Referring still to Figure 1 , the work unit 20 also includes a propulsion control lever 46 that is movable between a neutral position 48, a forward position 50, and a reverse position 52. The propulsion control lever 46 preferably is retained in any of the forward, neutral, or reverse positions without requiring the operator to hold the lever in either the forward, neutral, or reverse positions. For example, the propulsion control lever 46 can be retained in the forward, neutral, and reverse positions by friction, detents, or other structure so that once an operator has positioned the propulsion control lever 46 in the desired position, the propulsion control lever 46 will remain in the desired position by itself, thereby allowing the operator to use both hands to grasp the left and right leveraging arms 42, 44. When an operator desires to change the position of the propulsion control lever 46, the operator lets go of at least one of the left and right leveraging arms 42, 44, and manually moves the propulsion control lever 46 to the desired position.

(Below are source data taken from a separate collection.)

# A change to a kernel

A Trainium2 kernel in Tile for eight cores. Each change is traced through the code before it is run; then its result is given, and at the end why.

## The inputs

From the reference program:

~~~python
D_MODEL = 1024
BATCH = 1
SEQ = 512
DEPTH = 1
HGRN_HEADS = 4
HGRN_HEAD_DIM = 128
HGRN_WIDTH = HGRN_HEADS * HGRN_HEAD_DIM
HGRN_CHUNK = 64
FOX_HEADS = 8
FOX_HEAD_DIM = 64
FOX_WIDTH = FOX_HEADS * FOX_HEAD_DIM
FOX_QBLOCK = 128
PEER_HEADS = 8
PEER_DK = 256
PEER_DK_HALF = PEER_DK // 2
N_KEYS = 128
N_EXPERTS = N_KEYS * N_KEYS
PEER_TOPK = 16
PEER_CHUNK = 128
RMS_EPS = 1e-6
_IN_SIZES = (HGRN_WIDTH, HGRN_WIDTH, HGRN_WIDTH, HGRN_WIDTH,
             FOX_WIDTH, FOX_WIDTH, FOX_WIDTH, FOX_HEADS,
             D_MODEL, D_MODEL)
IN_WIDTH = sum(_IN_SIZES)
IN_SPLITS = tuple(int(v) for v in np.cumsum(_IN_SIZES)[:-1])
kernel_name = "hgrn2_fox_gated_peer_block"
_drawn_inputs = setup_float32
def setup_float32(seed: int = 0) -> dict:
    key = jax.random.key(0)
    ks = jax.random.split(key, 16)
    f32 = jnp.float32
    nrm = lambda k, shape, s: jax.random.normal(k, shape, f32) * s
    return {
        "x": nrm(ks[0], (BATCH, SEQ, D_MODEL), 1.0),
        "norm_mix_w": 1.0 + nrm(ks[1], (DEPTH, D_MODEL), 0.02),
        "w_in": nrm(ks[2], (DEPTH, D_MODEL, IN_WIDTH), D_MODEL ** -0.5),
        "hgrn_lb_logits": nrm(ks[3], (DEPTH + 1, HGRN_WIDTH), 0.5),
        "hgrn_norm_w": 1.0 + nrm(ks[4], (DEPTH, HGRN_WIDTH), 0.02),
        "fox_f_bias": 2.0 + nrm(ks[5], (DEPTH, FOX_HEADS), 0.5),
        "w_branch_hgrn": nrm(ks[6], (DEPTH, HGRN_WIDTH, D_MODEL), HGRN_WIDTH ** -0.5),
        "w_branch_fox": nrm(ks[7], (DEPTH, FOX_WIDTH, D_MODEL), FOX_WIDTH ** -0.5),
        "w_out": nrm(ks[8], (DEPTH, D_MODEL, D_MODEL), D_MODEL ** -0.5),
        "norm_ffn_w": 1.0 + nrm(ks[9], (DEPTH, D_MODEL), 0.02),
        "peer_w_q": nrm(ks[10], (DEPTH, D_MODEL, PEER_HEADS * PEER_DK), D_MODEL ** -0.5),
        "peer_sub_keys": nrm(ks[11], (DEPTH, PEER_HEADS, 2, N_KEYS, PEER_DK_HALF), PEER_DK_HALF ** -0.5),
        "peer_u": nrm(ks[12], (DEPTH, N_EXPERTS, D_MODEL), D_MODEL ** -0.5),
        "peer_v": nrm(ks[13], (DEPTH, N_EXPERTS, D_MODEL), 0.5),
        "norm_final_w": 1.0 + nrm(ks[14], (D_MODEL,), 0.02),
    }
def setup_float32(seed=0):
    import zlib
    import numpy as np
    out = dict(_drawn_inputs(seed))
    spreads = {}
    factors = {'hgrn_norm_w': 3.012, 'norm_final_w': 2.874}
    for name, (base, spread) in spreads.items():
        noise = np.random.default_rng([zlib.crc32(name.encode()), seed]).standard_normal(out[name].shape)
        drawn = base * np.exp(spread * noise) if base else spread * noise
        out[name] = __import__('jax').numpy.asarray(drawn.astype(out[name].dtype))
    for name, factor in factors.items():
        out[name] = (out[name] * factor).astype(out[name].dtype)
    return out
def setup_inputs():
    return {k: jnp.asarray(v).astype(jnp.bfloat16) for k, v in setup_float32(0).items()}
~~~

The leveraging arms 42, 44 have first ends 54 pivotally connected to the frame 22 of the work unit 20 at upright pivot axes 56. The leveraging arms 42, 44 also have second ends 58 rearwardly offset from the back end 26 of the frame 22. In certain embodiments the leveraging arms 42, 44 project rearwardly from the frame 22 a distance L (see Figure 1) that is at least 12 inches, or in the range of 12- 36 inches. The operator station 34 is positioned between the leveraging arms 42, 44 and is large enough to allow an operator to stand behind or walk behind the work unit 22. In one embodiment a spacing S is defined between the second ends 58 of the leveraging arms 42, 44 with the spacing S being greater than 18 inches, or in the range of 18-36 inches.

Referring still to Figure 1, the left and right leveraging arms 42, 44 are angled outwardly relative to a central axis 39 of the trencher. For example, when the leveraging arms 42, 44 are in a centered position, the leveraging arms 42, 44 are angled outwardly from the axis 39 by an angle θ. In certain embodiments θ is about 10 degrees or in the range of 5-30 degrees. In other embodiments θ is greater than 5 degrees.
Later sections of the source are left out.